■ **Data records**
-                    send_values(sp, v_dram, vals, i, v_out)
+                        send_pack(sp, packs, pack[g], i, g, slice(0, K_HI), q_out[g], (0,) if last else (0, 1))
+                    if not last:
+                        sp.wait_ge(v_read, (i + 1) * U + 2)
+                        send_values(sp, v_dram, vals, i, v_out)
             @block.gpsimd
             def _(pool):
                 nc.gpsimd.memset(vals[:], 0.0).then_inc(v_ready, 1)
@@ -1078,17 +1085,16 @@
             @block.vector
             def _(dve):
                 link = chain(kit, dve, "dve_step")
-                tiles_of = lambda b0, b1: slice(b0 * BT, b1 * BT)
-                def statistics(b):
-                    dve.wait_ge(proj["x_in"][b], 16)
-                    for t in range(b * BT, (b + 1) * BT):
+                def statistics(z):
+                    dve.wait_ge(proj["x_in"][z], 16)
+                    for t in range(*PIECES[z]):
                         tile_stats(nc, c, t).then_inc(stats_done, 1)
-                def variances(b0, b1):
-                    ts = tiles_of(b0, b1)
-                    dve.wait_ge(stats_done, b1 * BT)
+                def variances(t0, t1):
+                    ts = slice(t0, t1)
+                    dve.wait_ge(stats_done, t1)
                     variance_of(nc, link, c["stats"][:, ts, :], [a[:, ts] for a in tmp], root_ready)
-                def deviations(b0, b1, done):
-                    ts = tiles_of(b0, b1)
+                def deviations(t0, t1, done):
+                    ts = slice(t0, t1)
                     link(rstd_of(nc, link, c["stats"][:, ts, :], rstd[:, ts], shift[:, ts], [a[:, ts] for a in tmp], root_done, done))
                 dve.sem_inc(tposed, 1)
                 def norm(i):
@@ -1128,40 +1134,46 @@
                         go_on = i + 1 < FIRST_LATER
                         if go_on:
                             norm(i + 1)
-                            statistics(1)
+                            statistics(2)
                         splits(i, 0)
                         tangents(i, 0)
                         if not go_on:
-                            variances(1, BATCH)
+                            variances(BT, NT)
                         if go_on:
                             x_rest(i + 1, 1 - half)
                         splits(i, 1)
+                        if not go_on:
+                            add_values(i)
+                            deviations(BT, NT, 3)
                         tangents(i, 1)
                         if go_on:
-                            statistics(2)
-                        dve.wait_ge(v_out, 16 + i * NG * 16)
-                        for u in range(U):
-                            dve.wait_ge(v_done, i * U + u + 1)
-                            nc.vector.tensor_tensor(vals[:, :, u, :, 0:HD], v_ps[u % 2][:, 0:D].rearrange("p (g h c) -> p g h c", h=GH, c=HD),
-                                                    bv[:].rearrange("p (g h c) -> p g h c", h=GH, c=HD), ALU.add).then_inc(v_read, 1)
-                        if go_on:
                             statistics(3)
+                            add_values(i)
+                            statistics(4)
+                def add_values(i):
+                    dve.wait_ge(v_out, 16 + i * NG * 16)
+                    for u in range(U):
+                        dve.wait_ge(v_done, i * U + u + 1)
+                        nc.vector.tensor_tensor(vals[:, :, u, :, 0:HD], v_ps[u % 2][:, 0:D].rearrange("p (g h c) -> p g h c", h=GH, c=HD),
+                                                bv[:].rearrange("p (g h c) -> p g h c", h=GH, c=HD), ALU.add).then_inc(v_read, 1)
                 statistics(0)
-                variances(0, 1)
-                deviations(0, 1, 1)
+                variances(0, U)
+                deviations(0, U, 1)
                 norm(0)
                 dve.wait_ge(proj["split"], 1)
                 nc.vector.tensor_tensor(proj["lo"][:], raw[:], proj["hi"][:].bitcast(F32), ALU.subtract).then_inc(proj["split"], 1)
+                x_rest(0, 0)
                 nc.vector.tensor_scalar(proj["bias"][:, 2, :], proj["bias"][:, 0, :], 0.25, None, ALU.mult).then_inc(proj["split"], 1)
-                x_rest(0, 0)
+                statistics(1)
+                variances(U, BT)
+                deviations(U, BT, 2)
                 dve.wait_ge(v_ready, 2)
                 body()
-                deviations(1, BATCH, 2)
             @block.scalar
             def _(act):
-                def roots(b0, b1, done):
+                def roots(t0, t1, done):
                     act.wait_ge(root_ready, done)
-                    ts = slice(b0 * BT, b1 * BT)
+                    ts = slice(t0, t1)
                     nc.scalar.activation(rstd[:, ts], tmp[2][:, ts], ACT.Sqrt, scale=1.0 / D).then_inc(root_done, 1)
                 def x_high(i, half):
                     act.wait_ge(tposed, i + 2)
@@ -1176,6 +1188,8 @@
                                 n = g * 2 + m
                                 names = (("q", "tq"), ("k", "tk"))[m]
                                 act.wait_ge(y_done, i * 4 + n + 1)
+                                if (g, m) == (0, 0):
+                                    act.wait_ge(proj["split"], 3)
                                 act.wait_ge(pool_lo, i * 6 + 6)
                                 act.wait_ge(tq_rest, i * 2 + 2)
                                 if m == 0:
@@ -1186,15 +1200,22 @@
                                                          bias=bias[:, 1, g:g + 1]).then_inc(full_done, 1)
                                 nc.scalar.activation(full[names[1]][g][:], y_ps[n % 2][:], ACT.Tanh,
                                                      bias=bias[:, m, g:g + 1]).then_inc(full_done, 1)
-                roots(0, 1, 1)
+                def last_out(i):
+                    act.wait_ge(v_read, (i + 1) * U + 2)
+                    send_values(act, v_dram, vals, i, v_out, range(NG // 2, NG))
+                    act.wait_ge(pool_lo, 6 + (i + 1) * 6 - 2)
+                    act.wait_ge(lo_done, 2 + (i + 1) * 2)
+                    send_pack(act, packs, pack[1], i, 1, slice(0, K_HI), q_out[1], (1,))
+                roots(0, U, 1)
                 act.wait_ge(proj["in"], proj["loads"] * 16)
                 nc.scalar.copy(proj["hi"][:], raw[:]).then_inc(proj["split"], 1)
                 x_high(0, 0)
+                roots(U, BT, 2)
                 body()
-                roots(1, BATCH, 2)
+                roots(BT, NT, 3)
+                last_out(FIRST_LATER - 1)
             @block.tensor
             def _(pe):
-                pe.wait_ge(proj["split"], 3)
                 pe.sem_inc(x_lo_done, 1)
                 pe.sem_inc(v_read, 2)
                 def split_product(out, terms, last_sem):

■ **Activity**
Type out each entry above again, exactly.

■ **Task answer**
-                    send_values(sp, v_dram, vals, i, v_out)
+                        send_pack(sp, packs, pack[g], i, g, slice(0, K_HI), q_out[g], (0,) if last else (0, 1))
+                    if not last:
+                        sp.wait_ge(v_read, (i + 1) * U + 2)
+                        send_values(sp, v_dram, vals, i, v_out)
             @block.gpsimd
             def _(pool):
                 nc.gpsimd.memset(vals[:], 0.0).then_inc(v_ready, 1)
@@ -1078,17 +1085,16 @@
             @block.vector
             def _(dve):
                 link = chain(kit, dve, "dve_step")
-                tiles_of = lambda b0, b1: slice(b0 * BT, b1 * BT)
-                def statistics(b):
-                    dve.wait_ge(proj["x_in"][b], 16)
-                    for t in range(b * BT, (b + 1) * BT):
+                def statistics(z):
+                    dve.wait_ge(proj["x_in"][z], 16)
+                    for t in range(*PIECES[z]):
                         tile_stats(nc, c, t).then_inc(stats_done, 1)
-                def variances(b0, b1):
-                    ts = tiles_of(b0, b1)
-                    dve.wait_ge(stats_done, b1 * BT)
+                def variances(t0, t1):
+                    ts = slice(t0, t1)
+                    dve.wait_ge(stats_done, t1)
                     variance_of(nc, link, c["stats"][:, ts, :], [a[:, ts] for a in tmp], root_ready)
-                def deviations(b0, b1, done):
-                    ts = tiles_of(b0, b1)
+                def deviations(t0, t1, done):
+                    ts = slice(t0, t1)
                     link(rstd_of(nc, link, c["stats"][:, ts, :], rstd[:, ts], shift[:, ts], [a[:, ts] for a in tmp], root_done, done))
                 dve.sem_inc(tposed, 1)
                 def norm(i):
@@ -1128,40 +1134,46 @@
                         go_on = i + 1 < FIRST_LATER
                         if go_on:
                             norm(i + 1)
-                            statistics(1)
+                            statistics(2)
                         splits(i, 0)
                         tangents(i, 0)
                         if not go_on:
-                            variances(1, BATCH)
+                            variances(BT, NT)
                         if go_on:
                             x_rest(i + 1, 1 - half)
                         splits(i, 1)
+                        if not go_on:
+                            add_values(i)
+                            deviations(BT, NT, 3)
                         tangents(i, 1)
                         if go_on:
-                            statistics(2)
-                        dve.wait_ge(v_out, 16 + i * NG * 16)
-                        for u in range(U):
-                            dve.wait_ge(v_done, i * U + u + 1)
-                            nc.vector.tensor_tensor(vals[:, :, u, :, 0:HD], v_ps[u % 2][:, 0:D].rearrange("p (g h c) -> p g h c", h=GH, c=HD),
-                                                    bv[:].rearrange("p (g h c) -> p g h c", h=GH, c=HD), ALU.add).then_inc(v_read, 1)
-                        if go_on:
                             statistics(3)
+                            add_values(i)
+                            statistics(4)
+                def add_values(i):
+                    dve.wait_ge(v_out, 16 + i * NG * 16)
+                    for u in range(U):
+                        dve.wait_ge(v_done, i * U + u + 1)
+                        nc.vector.tensor_tensor(vals[:, :, u, :, 0:HD], v_ps[u % 2][:, 0:D].rearrange("p (g h c) -> p g h c", h=GH, c=HD),
+                                                bv[:].rearrange("p (g h c) -> p g h c", h=GH, c=HD), ALU.add).then_inc(v_read, 1)
                 statistics(0)
-                variances(0, 1)
-                deviations(0, 1, 1)
+                variances(0, U)
+                deviations(0, U, 1)
                 norm(0)
                 dve.wait_ge(proj["split"], 1)
                 nc.vector.tensor_tensor(proj["lo"][:], raw[:], proj["hi"][:].bitcast(F32), ALU.subtract).then_inc(proj["split"], 1)
+                x_rest(0, 0)
                 nc.vector.tensor_scalar(proj["bias"][:, 2, :], proj["bias"][:, 0, :], 0.25, None, ALU.mult).then_inc(proj["split"], 1)
-                x_rest(0, 0)
+                statistics(1)
+                variances(U, BT)
+                deviations(U, BT, 2)
                 dve.wait_ge(v_ready, 2)
                 body()
-                deviations(1, BATCH, 2)
             @block.scalar
             def _(act):
-                def roots(b0, b1, done):
+                def roots(t0, t1, done):
                     act.wait_ge(root_ready, done)
-                    ts = slice(b0 * BT, b1 * BT)
+                    ts = slice(t0, t1)
                     nc.scalar.activation(rstd[:, ts], tmp[2][:, ts], ACT.Sqrt, scale=1.0 / D).then_inc(root_done, 1)
                 def x_high(i, half):
                     act.wait_ge(tposed, i + 2)
@@ -1176,6 +1188,8 @@
                                 n = g * 2 + m
                                 names = (("q", "tq"), ("k", "tk"))[m]
                                 act.wait_ge(y_done, i * 4 + n + 1)
+                                if (g, m) == (0, 0):
+                                    act.wait_ge(proj["split"], 3)
                                 act.wait_ge(pool_lo, i * 6 + 6)
                                 act.wait_ge(tq_rest, i * 2 + 2)
                                 if m == 0:
@@ -1186,15 +1200,22 @@
                                                          bias=bias[:, 1, g:g + 1]).then_inc(full_done, 1)
                                 nc.scalar.activation(full[names[1]][g][:], y_ps[n % 2][:], ACT.Tanh,
                                                      bias=bias[:, m, g:g + 1]).then_inc(full_done, 1)
-                roots(0, 1, 1)
+                def last_out(i):
+                    act.wait_ge(v_read, (i + 1) * U + 2)
+                    send_values(act, v_dram, vals, i, v_out, range(NG // 2, NG))
+                    act.wait_ge(pool_lo, 6 + (i + 1) * 6 - 2)
+                    act.wait_ge(lo_done, 2 + (i + 1) * 2)
+                    send_pack(act, packs, pack[1], i, 1, slice(0, K_HI), q_out[1], (1,))
+                roots(0, U, 1)
                 act.wait_ge(proj["in"], proj["loads"] * 16)
                 nc.scalar.copy(proj["hi"][:], raw[:]).then_inc(proj["split"], 1)
                 x_high(0, 0)
+                roots(U, BT, 2)
                 body()
-                roots(1, BATCH, 2)
+                roots(BT, NT, 3)
+                last_out(FIRST_LATER - 1)
             @block.tensor
             def _(pe):
-                pe.wait_ge(proj["split"], 3)
                 pe.sem_inc(x_lo_done, 1)
                 pe.sem_inc(v_read, 2)
                 def split_product(out, terms, last_sem):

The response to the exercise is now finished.